Project: Up to the Sea House
Architects: Matharoo Associates
Lead Architects: Gurjit Singh Matharoo (Principal Architect), Krishna Mistry (Project Architect), Daksh Sharma, Vinita Mhatre (Interns)
Location: Surat, India
Completed 2021
Photo Credits: Dinesh Mehta
Alongside the major diamond and textile industry, recent other sectors such as oil, shipping and metallurgy have contributed to the growth of Surat into a sprawling metropolis in a very short time, making it one of the richest cities in the country and one that is highly vibrant in character.
Located only 20 km away from the hustle bustle of the city is the coastal town of Dumas, marked once by its numerous havelis (mansions) for the Nawabs (noblemen of the kings), now its peaceful setting is the reason people opt to move here from the city. The site for the house of a jeweler couple and the family of their son, lies minutes away from the coast and required only some elevation over the palms, to be able to afford breath-taking views of the Arabian Sea. An old baori (fresh water well) was found on site, a rare find in the coastal regions – and the joining of these two waters and weaving them through the house, became the driving force of the design.
The planning of spaces was imposed by the strict limits of Vaastu that had to be adhered to- a set of principles of traditional Indian building design that often arise from myth and defy rational and contextual thought processes. It assigns fixed locations of various spaces and elements to the cardinal directions – including the entrance, water bodies, kitchen and each of the bedrooms, down to the orientation of beds, even water closets.
Fragments of the past are manifested in a stone masonry enclosure for the house, high on the road side to form a visual and sound barrier, and open on the serene internal sides of the site. Thin concrete tubes are stacked up on this massive stone base, pushed in and pulled out to frame views of the expansive landscape all around. This play leaves behind a void within that emerges as the protagonist – a snaking volume that constricts and dilates, entwining each of the five floors into a seamless continuum.
While each tube on the upper floors contains private suites for members of the joint family, the common spaces of the house including the living areas, temple, entrance vestibule, kitchen and utilities are all nestled directly beneath them. Of these, the family and formal living areas along with the dining, open out into a semi open verandah at the corner of the house adjoining a swimming pool and landscape beyond. With the sit out of the master bedroom and childrens’ lounge on the first floor looking into this space, it forms the nucleus of the house by default.
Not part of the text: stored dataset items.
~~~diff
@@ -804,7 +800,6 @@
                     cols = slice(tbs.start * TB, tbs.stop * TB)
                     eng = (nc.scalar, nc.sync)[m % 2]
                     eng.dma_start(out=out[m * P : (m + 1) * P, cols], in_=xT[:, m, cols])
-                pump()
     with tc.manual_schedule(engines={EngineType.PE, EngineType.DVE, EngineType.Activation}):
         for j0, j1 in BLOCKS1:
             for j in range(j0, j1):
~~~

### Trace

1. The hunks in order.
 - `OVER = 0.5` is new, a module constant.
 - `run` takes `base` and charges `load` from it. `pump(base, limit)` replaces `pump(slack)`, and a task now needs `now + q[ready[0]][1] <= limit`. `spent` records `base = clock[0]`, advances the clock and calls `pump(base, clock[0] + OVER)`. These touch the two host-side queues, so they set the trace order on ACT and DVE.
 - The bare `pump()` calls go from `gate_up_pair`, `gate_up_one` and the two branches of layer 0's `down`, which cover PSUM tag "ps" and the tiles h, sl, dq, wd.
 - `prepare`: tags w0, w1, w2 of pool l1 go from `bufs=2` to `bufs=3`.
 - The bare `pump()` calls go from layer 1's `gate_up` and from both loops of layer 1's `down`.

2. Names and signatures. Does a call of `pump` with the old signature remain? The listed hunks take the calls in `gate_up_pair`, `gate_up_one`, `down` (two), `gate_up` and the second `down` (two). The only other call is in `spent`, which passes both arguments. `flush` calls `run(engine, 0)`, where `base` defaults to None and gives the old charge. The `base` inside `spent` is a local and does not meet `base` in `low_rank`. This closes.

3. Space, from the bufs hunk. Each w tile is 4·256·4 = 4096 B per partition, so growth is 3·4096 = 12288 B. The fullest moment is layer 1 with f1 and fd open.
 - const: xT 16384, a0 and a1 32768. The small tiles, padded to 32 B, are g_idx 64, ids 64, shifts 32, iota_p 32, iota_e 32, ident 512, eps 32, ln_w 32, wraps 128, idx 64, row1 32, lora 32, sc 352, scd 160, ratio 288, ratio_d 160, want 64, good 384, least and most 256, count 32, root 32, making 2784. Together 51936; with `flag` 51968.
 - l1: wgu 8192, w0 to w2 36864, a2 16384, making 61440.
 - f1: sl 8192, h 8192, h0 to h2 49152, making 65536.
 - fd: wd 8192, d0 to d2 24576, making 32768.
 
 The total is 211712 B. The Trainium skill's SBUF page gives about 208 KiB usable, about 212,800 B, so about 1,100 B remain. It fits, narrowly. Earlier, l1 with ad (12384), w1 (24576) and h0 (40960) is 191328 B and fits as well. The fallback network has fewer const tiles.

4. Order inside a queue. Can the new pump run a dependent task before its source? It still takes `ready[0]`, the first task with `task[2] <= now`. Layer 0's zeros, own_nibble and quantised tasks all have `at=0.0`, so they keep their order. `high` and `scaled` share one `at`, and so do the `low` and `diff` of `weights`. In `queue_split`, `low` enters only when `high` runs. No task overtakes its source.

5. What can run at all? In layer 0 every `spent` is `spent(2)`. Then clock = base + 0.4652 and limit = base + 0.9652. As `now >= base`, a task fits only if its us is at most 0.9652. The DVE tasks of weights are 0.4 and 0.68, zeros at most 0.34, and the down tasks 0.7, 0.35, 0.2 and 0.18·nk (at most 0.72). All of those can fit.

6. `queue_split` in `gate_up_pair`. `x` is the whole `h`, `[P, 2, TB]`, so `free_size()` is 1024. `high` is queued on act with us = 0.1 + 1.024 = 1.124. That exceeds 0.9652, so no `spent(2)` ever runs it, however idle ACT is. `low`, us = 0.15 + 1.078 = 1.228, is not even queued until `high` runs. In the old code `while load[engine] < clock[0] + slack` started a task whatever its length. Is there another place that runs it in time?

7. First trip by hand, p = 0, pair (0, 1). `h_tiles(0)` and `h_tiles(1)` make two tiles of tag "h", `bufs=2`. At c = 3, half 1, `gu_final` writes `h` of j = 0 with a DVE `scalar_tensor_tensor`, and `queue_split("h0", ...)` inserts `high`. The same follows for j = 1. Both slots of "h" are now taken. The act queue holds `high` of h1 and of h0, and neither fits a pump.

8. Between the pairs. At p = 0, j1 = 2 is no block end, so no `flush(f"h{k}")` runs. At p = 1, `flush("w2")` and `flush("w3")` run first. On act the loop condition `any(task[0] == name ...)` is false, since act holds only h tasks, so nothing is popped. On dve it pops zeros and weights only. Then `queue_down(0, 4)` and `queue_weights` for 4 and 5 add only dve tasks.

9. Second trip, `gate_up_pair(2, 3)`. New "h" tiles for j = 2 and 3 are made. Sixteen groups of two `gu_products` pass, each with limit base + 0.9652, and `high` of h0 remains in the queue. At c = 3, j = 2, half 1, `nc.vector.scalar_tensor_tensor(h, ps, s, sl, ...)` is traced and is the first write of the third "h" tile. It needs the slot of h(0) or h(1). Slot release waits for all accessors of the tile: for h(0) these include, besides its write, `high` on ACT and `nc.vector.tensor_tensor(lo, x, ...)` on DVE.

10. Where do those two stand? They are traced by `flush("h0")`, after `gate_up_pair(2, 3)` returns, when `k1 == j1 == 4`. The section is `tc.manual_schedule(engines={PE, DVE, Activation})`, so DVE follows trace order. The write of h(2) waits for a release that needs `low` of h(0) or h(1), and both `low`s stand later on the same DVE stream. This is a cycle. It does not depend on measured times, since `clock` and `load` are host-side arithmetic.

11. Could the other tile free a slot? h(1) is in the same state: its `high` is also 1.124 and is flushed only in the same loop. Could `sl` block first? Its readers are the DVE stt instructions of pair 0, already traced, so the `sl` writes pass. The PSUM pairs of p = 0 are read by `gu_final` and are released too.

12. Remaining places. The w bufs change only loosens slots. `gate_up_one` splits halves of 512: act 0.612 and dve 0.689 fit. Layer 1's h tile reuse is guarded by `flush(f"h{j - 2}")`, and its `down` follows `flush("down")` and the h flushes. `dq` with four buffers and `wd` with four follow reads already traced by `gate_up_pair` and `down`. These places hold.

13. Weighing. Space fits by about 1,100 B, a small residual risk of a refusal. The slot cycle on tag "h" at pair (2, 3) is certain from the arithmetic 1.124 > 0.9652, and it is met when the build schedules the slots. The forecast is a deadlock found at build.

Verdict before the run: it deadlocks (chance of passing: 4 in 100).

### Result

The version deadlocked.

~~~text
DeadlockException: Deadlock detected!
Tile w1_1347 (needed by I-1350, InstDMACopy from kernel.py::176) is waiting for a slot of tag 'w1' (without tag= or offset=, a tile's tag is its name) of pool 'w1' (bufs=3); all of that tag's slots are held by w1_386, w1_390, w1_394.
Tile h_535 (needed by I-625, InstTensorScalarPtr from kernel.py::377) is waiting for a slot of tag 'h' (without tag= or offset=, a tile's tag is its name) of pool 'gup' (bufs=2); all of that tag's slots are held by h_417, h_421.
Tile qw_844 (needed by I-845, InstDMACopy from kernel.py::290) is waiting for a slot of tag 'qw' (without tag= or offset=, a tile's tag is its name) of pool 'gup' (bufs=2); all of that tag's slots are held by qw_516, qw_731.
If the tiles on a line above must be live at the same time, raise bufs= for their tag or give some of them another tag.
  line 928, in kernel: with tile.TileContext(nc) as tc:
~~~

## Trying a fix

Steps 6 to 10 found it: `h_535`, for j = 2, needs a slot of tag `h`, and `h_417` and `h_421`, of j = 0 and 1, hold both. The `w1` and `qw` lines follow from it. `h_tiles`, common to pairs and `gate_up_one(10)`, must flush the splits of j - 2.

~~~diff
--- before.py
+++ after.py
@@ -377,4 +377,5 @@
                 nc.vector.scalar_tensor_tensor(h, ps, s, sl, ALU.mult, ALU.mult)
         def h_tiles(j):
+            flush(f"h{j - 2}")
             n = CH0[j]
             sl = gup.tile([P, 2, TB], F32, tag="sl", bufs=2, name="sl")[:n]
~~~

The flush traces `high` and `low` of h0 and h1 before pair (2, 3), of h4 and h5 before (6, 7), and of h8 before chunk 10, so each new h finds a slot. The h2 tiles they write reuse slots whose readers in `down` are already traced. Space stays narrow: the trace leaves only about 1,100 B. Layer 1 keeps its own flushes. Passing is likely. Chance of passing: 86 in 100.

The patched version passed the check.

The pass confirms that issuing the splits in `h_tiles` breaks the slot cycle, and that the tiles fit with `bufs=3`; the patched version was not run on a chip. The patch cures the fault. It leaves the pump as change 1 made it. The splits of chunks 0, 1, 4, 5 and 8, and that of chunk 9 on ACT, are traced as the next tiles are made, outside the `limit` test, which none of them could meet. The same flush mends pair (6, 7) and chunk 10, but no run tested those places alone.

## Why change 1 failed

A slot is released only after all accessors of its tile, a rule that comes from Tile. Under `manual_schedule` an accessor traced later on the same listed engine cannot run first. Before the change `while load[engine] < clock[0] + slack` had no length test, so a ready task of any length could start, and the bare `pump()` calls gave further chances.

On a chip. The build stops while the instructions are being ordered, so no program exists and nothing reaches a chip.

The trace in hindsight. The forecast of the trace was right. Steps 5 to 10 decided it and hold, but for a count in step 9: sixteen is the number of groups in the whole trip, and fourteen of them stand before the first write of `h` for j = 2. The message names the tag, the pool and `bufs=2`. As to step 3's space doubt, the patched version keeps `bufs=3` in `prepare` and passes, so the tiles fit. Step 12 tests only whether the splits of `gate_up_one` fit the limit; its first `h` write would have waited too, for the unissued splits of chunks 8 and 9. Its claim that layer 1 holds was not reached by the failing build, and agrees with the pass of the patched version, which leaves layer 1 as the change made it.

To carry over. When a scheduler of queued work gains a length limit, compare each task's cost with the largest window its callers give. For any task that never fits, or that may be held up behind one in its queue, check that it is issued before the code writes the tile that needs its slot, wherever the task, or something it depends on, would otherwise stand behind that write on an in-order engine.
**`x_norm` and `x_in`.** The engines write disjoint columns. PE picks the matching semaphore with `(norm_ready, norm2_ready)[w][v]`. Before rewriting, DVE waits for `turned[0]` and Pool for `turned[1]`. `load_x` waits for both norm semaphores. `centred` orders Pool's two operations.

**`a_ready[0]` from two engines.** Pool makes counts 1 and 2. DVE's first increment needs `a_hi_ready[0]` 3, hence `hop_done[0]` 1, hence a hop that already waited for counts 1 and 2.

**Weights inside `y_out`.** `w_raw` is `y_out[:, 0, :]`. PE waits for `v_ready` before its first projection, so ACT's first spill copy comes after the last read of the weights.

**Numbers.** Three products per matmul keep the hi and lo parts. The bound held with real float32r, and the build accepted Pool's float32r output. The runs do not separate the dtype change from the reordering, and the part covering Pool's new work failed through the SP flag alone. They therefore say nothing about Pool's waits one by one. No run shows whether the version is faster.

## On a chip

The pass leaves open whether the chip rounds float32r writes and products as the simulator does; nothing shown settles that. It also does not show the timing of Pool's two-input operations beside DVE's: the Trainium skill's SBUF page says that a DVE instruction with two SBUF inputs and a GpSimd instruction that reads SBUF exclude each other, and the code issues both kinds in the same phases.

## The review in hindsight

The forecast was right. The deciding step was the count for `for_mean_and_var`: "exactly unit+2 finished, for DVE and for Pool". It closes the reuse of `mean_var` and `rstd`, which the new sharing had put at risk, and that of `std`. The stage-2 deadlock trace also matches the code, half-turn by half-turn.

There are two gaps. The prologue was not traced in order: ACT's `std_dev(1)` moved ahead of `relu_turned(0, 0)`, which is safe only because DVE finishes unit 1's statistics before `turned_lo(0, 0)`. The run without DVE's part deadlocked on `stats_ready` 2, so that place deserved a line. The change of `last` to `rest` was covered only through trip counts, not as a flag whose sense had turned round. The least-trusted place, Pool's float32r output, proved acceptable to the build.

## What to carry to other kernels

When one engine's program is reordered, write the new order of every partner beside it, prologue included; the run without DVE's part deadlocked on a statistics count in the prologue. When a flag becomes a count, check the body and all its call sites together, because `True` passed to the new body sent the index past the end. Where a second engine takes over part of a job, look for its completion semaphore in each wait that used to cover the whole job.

From here, one looks at the baori deep into the ground on one side and sky through the void on the other.
Inspired by the now extinct typology of the ancient Indian step well, a long flight of steps that give access to an ever-fluctuating table of water – the stair starts from the base of the well, rings along the inside and wraps around the sunlit void, connecting all of the spaces as one rises to the top – a walk 150 steps up to the sea.